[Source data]
------------------------

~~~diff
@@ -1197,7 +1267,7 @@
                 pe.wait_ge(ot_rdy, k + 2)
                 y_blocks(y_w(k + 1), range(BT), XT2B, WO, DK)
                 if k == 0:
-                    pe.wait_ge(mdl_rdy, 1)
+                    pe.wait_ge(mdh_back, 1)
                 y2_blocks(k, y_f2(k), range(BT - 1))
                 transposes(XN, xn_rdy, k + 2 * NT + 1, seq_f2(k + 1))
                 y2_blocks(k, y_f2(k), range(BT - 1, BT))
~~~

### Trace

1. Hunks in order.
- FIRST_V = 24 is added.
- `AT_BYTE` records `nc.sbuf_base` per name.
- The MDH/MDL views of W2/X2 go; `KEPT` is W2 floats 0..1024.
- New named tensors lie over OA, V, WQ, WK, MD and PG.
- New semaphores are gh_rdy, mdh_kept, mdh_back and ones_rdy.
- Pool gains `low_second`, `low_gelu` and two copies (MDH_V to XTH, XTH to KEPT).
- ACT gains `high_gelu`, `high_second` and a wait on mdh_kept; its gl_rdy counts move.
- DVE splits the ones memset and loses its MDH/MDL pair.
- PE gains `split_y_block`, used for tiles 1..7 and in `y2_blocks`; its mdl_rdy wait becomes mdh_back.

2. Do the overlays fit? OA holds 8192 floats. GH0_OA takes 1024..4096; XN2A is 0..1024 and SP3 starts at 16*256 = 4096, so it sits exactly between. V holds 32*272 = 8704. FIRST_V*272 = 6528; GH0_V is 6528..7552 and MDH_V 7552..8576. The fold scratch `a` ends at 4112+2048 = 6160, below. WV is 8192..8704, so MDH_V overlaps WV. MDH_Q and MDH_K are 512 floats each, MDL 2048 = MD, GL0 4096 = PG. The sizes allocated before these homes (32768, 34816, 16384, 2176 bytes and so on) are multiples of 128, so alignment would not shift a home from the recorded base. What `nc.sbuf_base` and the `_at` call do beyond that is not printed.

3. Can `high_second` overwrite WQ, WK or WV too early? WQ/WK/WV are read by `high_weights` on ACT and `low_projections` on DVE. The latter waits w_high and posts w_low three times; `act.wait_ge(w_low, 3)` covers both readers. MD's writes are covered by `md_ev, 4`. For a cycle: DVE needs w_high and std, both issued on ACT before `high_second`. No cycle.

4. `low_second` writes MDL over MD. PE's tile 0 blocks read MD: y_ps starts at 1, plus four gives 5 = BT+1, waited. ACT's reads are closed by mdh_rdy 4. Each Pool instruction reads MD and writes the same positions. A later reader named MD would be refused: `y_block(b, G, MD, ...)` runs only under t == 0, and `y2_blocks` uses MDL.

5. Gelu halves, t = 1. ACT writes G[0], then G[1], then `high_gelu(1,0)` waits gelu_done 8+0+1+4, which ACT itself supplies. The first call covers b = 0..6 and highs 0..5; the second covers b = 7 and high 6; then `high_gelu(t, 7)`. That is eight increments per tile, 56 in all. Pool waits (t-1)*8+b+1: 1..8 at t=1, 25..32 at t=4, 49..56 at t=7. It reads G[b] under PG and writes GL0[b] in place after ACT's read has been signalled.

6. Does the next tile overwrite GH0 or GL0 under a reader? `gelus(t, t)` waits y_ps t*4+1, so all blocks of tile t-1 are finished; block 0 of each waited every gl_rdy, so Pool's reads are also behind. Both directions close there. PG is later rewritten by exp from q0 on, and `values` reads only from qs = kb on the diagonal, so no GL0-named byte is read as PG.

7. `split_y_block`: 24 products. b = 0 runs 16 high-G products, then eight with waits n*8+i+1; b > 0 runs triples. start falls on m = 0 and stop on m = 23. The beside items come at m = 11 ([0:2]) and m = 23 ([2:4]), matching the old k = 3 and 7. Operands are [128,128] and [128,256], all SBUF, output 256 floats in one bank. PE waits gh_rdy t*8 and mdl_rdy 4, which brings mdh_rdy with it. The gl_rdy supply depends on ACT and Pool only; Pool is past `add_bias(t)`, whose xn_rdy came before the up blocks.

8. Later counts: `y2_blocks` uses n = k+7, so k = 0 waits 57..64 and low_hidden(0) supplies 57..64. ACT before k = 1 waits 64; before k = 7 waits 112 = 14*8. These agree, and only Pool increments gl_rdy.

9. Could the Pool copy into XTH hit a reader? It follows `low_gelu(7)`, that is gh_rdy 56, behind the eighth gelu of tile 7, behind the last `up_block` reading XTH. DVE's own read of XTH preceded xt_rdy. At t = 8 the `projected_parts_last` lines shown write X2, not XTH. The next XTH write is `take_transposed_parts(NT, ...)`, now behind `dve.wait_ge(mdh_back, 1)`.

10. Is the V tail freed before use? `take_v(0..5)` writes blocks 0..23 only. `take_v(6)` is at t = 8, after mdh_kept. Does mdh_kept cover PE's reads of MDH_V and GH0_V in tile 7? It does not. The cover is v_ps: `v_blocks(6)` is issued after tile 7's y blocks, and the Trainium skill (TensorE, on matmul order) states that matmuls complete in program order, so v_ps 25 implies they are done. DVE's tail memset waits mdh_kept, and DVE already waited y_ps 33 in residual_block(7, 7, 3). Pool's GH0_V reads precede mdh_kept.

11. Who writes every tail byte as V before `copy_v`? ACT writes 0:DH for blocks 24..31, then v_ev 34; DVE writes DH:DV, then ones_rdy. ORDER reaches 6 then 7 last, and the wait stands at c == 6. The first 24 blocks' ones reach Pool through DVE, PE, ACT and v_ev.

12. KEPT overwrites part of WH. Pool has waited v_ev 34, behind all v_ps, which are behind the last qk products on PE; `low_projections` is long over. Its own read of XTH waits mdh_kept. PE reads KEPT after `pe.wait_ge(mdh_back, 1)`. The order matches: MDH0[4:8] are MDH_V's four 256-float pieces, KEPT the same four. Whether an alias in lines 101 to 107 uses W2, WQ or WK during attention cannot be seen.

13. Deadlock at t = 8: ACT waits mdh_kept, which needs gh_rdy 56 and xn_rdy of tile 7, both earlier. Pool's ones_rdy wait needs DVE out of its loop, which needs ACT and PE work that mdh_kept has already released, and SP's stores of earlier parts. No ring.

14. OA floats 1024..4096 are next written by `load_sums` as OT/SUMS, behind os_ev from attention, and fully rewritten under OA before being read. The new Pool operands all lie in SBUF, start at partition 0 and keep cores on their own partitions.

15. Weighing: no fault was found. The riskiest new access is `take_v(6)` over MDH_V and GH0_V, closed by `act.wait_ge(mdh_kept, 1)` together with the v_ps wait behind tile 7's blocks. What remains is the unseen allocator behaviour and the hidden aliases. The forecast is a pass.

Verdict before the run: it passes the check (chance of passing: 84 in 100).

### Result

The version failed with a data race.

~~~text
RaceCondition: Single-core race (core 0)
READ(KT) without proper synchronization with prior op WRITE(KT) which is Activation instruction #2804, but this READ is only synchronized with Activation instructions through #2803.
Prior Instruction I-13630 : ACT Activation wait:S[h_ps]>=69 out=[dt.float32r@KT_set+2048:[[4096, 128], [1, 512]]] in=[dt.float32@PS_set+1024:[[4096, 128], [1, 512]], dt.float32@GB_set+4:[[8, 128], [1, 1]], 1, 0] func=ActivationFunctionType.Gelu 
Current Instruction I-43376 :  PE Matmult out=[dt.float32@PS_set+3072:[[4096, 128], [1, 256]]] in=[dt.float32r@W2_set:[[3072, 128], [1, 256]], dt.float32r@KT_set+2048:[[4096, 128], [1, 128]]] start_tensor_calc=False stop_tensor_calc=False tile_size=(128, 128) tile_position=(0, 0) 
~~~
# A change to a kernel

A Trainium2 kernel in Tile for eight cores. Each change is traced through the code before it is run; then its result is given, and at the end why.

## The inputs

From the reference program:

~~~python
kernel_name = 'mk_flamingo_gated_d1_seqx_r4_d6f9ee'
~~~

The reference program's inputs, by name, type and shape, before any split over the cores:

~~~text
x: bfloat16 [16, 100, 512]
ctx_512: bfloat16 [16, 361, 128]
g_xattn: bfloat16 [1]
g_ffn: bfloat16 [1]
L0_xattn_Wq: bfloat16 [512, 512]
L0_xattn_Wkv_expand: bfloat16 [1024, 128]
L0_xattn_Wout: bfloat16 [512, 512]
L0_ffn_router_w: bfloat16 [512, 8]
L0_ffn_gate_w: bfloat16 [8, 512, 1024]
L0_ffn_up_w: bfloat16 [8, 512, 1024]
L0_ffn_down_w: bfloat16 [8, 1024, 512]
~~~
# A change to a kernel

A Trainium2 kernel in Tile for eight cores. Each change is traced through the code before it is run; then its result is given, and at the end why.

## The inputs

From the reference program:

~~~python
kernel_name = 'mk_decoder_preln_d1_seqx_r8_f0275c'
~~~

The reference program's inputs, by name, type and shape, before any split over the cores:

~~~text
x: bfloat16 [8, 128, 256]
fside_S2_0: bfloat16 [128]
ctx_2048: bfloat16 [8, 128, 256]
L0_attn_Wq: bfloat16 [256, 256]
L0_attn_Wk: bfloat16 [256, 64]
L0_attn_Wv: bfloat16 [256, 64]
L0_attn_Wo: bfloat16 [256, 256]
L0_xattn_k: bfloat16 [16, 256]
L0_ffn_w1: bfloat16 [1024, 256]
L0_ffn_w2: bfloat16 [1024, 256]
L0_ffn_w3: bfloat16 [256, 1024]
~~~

------------------------

(Assignment)
How many lines in the data above hold the word "Activation"? Answer with the number alone.

(Response to this task)
2